Comparison of Current Loan Limits and Loanable Amounts After Regulation Takes Effect
#Kim, a 30-something office worker, recently started planning a move and was considering taking out a loan. Upon hearing that the Debt Service Ratio (DSR) regulation would be strengthened starting next month, Kim found herself in a dilemma. After using the Finda DSR calculator, she confirmed that her loan limit would decrease next month compared to now, and immediately proceeded to take out a loan.
Finda, a fintech company specializing in loans, announced on the 5th that it has revamped and released the "DSR Calculator 2.0" ahead of the implementation of the third-stage stress DSR regulation.
The key feature of the new calculator is that it allows users to compare the amount they can borrow before and after the application of the third-stage stress DSR, based on user input. When users attempt a DSR calculation, the tool displays both the current loanable amount and the reduced amount starting next month, when the third-stage stress DSR takes effect.

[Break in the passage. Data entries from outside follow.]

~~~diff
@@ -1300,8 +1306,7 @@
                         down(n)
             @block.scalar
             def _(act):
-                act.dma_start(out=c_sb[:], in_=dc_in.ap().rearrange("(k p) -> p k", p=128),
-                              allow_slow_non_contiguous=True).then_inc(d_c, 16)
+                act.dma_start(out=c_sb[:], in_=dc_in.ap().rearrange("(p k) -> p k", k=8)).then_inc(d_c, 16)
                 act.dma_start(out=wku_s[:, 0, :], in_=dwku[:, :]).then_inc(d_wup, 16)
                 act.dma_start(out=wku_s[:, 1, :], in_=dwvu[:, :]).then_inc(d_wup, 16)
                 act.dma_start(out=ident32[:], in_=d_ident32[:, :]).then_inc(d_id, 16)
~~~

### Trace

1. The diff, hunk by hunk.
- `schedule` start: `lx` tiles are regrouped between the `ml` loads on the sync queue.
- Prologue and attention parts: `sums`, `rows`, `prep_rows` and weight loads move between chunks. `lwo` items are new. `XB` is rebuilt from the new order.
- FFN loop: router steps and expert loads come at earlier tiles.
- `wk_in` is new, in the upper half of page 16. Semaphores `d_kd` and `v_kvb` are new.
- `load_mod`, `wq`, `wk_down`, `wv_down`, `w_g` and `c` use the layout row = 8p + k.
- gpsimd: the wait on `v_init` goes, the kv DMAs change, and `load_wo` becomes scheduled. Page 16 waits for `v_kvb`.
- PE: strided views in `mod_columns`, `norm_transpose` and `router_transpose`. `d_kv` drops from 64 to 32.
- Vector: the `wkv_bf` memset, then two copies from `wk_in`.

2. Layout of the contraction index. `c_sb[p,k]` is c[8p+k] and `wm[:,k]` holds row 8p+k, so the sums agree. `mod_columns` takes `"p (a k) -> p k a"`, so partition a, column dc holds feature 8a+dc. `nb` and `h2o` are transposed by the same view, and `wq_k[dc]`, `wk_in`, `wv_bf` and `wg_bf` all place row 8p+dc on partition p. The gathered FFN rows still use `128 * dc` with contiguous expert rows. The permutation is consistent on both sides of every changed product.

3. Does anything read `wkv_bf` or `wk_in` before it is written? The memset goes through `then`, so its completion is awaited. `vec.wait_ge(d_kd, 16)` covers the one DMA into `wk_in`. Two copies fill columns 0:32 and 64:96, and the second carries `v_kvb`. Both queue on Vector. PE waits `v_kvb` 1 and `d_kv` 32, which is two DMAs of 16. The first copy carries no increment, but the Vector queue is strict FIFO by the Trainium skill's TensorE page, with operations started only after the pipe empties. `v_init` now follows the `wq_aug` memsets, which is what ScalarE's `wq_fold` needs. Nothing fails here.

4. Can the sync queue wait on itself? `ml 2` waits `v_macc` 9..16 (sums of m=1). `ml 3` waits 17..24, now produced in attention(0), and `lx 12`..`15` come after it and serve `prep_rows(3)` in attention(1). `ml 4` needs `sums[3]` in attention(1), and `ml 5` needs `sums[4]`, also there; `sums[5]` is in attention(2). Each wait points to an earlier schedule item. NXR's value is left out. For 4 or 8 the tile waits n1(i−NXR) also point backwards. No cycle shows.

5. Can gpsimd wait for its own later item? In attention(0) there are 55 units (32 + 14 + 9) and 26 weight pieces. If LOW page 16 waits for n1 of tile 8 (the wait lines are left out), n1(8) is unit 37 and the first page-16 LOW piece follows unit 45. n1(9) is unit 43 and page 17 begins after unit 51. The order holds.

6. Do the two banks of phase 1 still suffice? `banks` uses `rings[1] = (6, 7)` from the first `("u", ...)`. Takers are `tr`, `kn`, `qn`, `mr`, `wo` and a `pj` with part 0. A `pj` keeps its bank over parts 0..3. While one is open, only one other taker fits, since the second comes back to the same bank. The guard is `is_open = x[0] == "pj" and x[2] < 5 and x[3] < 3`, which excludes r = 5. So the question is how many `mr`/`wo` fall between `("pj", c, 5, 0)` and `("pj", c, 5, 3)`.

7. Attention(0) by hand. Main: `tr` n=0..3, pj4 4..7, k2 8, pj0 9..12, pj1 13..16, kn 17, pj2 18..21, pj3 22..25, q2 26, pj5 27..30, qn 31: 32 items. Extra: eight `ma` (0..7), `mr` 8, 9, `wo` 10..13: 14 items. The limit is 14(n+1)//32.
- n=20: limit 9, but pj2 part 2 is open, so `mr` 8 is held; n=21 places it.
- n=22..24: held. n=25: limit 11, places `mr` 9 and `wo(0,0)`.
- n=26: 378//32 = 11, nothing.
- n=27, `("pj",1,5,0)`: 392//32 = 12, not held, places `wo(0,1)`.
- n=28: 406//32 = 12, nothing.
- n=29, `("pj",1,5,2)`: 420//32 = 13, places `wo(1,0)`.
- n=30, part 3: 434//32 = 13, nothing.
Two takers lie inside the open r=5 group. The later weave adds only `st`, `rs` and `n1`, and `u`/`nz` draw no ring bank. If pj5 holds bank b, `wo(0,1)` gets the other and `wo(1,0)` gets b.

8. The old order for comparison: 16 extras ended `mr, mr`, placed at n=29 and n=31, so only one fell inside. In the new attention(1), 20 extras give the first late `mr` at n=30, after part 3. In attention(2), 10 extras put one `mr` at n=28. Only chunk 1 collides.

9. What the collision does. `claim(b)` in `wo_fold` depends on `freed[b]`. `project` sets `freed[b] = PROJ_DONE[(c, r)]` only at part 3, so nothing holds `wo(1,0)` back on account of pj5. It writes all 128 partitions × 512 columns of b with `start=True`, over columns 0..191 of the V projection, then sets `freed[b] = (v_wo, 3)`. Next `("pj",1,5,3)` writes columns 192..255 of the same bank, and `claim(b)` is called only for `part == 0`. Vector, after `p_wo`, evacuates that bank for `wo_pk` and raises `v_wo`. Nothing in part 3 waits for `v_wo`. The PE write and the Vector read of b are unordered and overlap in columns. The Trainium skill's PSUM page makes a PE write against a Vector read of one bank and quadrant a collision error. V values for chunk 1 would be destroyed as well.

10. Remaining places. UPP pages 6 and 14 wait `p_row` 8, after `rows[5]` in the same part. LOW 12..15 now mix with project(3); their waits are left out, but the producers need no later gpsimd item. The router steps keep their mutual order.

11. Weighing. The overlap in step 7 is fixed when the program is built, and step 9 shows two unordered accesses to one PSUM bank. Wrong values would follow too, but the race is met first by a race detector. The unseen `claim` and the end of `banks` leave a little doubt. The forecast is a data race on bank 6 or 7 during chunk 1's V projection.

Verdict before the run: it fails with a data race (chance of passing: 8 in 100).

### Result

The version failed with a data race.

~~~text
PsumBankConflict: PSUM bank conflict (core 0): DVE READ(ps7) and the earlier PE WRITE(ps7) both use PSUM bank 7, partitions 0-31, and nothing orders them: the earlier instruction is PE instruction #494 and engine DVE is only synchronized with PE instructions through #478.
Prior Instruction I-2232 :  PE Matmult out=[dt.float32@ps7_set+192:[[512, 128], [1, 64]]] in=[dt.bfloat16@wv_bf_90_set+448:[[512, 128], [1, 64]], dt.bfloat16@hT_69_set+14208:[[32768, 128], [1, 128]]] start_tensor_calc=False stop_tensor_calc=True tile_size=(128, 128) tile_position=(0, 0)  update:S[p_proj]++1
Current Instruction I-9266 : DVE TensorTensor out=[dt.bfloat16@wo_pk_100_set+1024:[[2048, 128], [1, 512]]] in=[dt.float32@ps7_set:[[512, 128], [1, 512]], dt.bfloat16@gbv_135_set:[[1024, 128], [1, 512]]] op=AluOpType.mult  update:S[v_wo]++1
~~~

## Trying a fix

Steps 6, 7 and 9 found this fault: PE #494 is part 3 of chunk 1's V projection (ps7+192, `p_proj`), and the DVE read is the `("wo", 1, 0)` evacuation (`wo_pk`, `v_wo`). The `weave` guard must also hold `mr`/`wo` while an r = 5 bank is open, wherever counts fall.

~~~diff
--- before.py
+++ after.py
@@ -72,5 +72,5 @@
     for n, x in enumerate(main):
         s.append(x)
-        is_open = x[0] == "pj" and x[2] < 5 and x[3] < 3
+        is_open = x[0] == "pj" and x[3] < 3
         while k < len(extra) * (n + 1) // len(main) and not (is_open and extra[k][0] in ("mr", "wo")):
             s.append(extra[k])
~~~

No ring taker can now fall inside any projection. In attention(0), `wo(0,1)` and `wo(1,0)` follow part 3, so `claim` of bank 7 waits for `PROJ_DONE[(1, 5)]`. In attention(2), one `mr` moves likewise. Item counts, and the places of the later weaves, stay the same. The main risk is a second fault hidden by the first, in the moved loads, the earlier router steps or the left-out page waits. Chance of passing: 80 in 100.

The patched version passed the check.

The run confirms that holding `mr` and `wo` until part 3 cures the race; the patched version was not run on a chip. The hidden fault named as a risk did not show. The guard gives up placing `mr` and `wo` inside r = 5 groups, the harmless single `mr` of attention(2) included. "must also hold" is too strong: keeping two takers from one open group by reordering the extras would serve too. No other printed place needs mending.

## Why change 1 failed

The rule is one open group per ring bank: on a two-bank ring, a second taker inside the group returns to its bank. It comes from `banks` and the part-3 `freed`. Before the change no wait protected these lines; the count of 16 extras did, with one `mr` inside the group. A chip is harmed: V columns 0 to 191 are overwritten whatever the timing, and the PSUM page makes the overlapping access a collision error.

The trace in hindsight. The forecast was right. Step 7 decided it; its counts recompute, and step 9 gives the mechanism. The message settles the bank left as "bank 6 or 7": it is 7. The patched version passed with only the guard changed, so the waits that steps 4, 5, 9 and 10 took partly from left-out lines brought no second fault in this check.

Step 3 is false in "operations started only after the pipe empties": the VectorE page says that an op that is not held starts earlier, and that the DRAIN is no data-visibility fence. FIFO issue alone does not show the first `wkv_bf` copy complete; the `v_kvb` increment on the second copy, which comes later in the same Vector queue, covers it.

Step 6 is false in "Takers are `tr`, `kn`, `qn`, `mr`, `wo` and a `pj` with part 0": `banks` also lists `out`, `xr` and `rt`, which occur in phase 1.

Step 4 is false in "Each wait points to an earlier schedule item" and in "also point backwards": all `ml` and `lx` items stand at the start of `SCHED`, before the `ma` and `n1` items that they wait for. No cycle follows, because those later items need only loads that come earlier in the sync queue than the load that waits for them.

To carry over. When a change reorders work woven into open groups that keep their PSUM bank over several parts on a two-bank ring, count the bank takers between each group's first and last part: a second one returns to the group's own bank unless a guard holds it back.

The Finda calculator enables users to directly assess the extent of the change, helping them decide whether they should take out a loan now or if it is better to wait.
Finda users can freely simulate their loan limits based on their expected interest rates, preferred repayment methods, and repayment periods, allowing them to find the optimal timing for a loan.
Even users without existing loans can check their loanable amount based solely on their income, without linking MyData. Those seeking new loans can also establish their own loan strategies through accurate DSR calculations.
Park Hongmin, co-CEO of Finda, said, "We have reflected the demand from users who want to know exactly how their loan limits will change due to the third-stage stress DSR that will be applied next month," and added, "The Finda DSR calculator will serve as a guide to help users make informed decisions about loans."